Cleverbot’s users discuss all kind of subjects, confide it in and also test the bot: “Who is the robot” is one of the most popular topics. “Cleverbot … learned by imitating people. People say they are humans,” said Carpenter. “Cleverbot is just turning the tables around, which usually leads to endless debates.”
The question of differentiating a human from a bot is at the core of reactions around chatbots and their acknowledgment by the mass public. The current ethical consensus is that a bot should reveal that it is a bot from the very beginning of the conversation.

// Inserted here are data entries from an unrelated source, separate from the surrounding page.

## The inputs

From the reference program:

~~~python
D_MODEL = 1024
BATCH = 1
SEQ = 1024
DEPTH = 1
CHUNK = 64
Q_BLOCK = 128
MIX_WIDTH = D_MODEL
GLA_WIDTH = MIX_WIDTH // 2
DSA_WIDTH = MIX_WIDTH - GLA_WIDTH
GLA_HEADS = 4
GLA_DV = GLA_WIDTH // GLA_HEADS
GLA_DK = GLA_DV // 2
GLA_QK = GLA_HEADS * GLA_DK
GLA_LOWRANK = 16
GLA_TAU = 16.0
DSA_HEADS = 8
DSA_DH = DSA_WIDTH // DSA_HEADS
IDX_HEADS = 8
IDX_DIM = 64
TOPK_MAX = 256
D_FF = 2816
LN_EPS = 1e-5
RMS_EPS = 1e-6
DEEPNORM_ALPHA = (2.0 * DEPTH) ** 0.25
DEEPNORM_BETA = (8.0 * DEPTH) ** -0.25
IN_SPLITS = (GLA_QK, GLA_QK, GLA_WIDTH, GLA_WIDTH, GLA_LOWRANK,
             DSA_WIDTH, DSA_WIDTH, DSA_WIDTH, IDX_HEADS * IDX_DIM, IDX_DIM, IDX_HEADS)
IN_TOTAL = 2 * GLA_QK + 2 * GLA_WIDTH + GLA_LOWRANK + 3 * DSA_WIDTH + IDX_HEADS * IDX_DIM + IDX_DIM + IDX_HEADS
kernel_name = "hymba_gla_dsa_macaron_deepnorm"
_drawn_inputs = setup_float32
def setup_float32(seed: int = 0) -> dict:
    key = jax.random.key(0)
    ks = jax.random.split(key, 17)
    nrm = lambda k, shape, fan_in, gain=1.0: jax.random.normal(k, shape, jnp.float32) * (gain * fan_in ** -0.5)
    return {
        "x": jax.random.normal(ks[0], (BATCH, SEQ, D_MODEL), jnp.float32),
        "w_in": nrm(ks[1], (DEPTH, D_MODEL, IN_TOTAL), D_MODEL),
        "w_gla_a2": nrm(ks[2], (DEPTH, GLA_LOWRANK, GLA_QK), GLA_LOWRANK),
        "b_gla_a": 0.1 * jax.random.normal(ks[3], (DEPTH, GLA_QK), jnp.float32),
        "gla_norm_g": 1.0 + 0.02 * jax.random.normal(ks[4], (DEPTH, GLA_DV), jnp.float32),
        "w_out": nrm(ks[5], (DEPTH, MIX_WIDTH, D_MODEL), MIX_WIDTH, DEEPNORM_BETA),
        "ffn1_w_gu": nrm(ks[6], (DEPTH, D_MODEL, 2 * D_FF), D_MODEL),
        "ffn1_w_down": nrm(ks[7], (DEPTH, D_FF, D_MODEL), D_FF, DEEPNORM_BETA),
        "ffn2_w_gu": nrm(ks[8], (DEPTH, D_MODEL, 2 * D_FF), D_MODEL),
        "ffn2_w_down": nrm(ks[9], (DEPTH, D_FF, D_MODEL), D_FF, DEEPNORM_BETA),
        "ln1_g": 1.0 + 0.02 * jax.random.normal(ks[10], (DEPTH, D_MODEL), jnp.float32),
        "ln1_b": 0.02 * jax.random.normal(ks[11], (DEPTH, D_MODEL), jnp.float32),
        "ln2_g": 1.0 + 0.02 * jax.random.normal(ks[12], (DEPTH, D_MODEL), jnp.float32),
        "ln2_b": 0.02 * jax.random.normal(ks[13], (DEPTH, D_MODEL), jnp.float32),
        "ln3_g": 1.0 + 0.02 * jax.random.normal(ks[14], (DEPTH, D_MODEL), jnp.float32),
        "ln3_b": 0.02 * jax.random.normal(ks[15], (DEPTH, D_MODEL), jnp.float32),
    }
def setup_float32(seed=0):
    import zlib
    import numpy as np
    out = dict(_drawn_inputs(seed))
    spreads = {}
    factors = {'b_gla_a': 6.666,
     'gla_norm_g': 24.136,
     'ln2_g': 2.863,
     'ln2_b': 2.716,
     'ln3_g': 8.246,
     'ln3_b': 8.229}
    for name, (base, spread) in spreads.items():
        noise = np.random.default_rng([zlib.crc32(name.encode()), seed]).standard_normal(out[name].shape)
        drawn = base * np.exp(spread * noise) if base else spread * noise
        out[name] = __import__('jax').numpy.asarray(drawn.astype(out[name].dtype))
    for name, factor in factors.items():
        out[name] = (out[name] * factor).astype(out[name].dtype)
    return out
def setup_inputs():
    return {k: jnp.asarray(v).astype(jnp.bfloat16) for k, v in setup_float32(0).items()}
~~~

This makes sense from a commercial perspective: it reassures users. It is not by chance that since their creation, chatbots have become the ultimate challenge for the Turing Test – the “imitation game” which determines whether a machine has developed a “conscience.” “It’s ironic,” said author Gunkel. “We want our AI to act as humans, but we’re terrified when they do.”
The ability of manufacturers to reassure users means the door is wide open for upgraded interactions.
“Voice and text are not enough. Humans have five senses,” noted Carpenter. “A cleverbot only uses one sense: text sequences. It cannot understand when someone says ‘I love you.’ It knows what it means in relation to all the conversations it had in the past, but it doesn’t know what it means, really.”
Move like a human
The problem for robotics engineers is that learning from all our senses results in a massively multiplied data set. That translates into costly investments, as they require the stocking, handling and ability to power an unthinkable amount of information. Hence, Wendy Ju, who lectures at Cornell Tech in New York, prefers to concentrate on only one communication vector: non-verbal cues, or movement.
She and her team created a fun experiment to explore human interactions with moving objects. They programmed a robot ottoman that would approach people and suggest they rest their feet on it. The ottoman could then suddenly withdraw its offer and retreat to a corner of the room – through non-verbal cues. The feedback from subjects was surprising. Most transposed human emotions onto the ottoman. “Oh, maybe there was someone more important than me over there?” “Maybe my feet smell?” etc.
“People see the machine and project their social logic onto it,” said Ju. “Even if there is no word at play, humans (like animals) want to engage in an exchange with the robot (whether it is anthropomorphic or not).”
To measure the potential of movement, look at another product: the Jibo robot. It was designed to replicate Google Home or Alexa in the Home Assistant market by being more relatable. Little, with all soft, rounded edges, Jibo is a robot made out of one screen-head and one eye. It moves all the time and most persons find it adorable – until it speaks with a flat, robotic-sounding voice devoid of emotion.
Sell like a human?
“The problem is that Jibo probably arrived too late and was too expensive,” said Gunkel. Created by Cynthia Breazeal, who directs the Personal Robots Group at MIT, Jibo had no access to the massive database that tech giants like Alibaba or Google have amassed.
As a result, it only had a limited set of vocal assistant functionalities. “It was sold for $899 … too expensive for an object that’s more ornamental than useful,” he adds. In December 2018, Jibo sold its shares and exited the market.
However seductive the idea of creating a technology that would combine all these functionalities into one, it could not survive in the market without commercial potential and applications. But while it’s not hard to predict money is the end game, it is harder to know when those changes will occur.
This doesn’t stop Gunkel from being positive about the future of chatbots. “We will probably see a lot of false starts. Jibo is only an example. Look at Apple: everyone knows the Macintosh today. But before the Mac, there was Lisa and it was a big failure because of a too complicated interface. Apple made it more affordable and simpler and the rest is history. Just look at what you’re holding.”